On the applications in this chapter
- Predicting house prices (Case Study 1). The hedonic-pricing model — price as a linear function of attributes — is a standard topic in econometrics and real-estate analytics; search "hedonic regression" or see any applied-regression text. Production automated-valuation models add hundreds of features, regularization (ridge/LASSO, which modify the normal equations by adding to $A^{\mathsf{T}}A$), and careful train/test evaluation — the data-science layer at linear regression. The multicollinearity hazard (when feature columns are nearly dependent and $A^{\mathsf{T}}A$ is near-singular) is the practical face of our full-column-rank condition; see any regression text's treatment of the variance inflation factor, and Chapter 38 on the condition number.
- Sensor calibration (Case Study 2).

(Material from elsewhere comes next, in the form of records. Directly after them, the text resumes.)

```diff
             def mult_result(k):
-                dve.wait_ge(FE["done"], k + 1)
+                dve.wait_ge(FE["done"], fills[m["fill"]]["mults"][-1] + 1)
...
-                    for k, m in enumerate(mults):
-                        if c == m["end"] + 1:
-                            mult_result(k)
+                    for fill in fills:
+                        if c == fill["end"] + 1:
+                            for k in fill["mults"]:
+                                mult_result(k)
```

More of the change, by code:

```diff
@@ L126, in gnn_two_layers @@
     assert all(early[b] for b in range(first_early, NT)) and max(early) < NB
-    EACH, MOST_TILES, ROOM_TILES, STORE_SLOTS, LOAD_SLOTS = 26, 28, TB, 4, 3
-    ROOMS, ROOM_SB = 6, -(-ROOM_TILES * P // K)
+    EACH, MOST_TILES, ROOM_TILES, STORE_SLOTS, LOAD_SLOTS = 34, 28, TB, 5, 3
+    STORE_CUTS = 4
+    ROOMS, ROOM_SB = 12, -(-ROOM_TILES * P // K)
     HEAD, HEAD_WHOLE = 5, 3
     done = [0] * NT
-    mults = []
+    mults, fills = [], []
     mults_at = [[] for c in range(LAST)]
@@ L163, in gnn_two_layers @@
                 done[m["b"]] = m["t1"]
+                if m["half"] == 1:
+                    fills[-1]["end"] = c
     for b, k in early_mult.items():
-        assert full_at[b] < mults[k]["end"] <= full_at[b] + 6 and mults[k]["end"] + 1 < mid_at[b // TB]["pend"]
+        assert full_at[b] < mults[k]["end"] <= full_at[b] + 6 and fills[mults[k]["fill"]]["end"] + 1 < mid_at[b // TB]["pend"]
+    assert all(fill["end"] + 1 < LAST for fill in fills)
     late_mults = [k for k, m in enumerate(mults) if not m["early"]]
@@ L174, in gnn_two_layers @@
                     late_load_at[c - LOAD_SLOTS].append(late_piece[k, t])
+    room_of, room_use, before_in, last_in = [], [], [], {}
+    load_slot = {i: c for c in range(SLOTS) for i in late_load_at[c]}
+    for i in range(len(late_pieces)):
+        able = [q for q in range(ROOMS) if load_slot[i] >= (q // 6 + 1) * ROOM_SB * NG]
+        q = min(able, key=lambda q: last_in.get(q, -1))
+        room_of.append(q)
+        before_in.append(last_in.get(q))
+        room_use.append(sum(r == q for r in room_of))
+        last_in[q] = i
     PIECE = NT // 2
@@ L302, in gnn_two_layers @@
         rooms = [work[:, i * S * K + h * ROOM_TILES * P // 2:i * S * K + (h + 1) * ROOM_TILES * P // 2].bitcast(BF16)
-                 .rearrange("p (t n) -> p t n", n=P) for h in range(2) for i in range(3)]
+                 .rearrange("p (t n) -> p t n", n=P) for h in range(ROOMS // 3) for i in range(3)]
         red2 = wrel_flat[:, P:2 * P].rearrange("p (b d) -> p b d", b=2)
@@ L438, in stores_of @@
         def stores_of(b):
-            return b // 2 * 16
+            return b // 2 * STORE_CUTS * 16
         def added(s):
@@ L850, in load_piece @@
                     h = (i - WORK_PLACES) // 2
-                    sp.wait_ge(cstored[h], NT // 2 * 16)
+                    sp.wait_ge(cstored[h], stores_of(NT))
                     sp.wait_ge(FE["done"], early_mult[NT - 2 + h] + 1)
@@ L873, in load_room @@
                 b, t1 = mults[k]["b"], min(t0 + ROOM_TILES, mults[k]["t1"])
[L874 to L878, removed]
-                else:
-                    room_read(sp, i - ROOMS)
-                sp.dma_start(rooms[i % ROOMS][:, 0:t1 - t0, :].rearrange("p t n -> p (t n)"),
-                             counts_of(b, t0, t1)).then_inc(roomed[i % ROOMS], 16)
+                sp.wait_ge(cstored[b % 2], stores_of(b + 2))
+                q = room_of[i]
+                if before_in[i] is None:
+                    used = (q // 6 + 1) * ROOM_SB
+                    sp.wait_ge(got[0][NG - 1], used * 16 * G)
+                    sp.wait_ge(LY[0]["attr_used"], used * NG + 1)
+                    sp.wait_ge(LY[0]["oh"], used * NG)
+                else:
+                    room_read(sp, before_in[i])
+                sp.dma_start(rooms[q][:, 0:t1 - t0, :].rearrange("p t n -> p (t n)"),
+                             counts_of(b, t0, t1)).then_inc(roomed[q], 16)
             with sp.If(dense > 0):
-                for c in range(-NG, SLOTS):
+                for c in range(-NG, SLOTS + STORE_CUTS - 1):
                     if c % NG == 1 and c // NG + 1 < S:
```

Least-squares calibration of instruments is covered in any measurement-and-instrumentation or experimental-physics methods text; look for "calibration curve" and "polynomial calibration." The thermistor and thermocouple examples are classic — thermocouples in particular use high-order polynomial calibrations (NIST publishes the standard coefficients), a real case where the Vandermonde ill-conditioning of §17.9 forces QR or orthogonal-polynomial fitting. Curve-fitting in the physical sciences, including weighted least squares (when measurement errors differ point to point), is treated in Bevington & Robinson, Data Reduction and Error Analysis for the Physical Sciences.

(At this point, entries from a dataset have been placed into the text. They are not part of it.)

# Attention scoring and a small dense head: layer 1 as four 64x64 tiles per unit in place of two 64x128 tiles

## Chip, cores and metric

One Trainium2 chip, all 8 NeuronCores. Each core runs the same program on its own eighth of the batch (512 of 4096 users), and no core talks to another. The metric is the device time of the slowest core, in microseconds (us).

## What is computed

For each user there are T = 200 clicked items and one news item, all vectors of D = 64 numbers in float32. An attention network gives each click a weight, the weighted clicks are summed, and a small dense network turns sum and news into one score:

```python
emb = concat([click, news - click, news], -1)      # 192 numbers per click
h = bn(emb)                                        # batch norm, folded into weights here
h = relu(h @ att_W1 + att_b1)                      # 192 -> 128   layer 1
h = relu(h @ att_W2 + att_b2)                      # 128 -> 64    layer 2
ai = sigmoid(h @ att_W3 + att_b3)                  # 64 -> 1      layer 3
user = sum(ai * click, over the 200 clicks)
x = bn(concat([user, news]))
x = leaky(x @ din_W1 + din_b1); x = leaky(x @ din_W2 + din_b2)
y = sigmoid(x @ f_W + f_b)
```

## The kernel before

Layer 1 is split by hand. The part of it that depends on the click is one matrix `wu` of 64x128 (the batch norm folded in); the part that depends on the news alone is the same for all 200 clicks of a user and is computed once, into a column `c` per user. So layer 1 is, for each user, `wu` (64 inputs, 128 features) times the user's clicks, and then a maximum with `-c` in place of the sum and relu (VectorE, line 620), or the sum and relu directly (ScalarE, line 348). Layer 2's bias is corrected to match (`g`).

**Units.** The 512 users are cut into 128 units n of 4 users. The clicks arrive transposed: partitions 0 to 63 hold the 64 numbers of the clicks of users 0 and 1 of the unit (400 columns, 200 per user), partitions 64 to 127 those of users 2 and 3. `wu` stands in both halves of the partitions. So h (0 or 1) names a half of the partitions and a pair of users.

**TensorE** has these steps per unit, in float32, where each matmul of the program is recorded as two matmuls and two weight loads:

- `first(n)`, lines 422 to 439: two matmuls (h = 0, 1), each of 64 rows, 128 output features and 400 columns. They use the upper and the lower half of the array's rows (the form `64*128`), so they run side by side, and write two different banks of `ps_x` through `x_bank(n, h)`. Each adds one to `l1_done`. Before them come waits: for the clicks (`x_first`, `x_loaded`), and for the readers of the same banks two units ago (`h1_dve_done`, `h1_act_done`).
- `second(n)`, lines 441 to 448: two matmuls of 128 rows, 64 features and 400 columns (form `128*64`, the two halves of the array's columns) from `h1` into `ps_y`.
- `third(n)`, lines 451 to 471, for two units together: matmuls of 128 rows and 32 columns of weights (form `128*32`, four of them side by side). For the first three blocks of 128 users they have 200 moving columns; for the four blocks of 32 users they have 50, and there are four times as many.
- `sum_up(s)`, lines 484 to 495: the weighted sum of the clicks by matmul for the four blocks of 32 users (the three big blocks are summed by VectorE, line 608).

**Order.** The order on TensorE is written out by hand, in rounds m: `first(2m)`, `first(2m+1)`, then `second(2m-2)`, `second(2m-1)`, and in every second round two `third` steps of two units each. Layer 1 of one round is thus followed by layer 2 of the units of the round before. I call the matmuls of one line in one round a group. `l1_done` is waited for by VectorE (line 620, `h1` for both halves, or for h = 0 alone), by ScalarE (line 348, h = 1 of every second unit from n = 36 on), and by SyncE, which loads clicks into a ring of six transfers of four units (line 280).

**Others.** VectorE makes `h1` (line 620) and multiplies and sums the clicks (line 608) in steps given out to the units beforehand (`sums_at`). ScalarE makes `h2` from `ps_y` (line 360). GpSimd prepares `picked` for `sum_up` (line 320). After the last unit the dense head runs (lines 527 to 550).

- The statistics behind the geometry. This chapter is deliberately the linear-algebra view; the inferential view — standard errors on the coefficients, confidence and prediction intervals, hypothesis tests, the Gauss–Markov theorem (why least squares is the best linear unbiased estimator under standard noise assumptions) — lives in regression in statistics and any mathematical-statistics text. The bridge is the assumption that the residuals are independent Gaussian noise, under which the least-squares projection coincides with the maximum-likelihood estimate.
A note on where this is going
The projection idea you used informally here is formalized in Chapter 19 (the orthogonal-projection operator and the matrix $P$), made computationally safe in Chapter 20 (QR), and generalized to every matrix in Chapter 30 (the SVD and the Moore–Penrose pseudoinverse, which solve least squares even when $A^{\mathsf{T}}A$ is singular). The same "best approximation in a subspace" reappears in Chapter 22 as Fourier series — projecting a function onto a basis of sines and cosines — and underlies the matrix-factorization recommenders and final-layer regressions of Chapter 33. Least squares is the first and most important place the four-subspaces picture turns into a tool you will use for the rest of your quantitative life.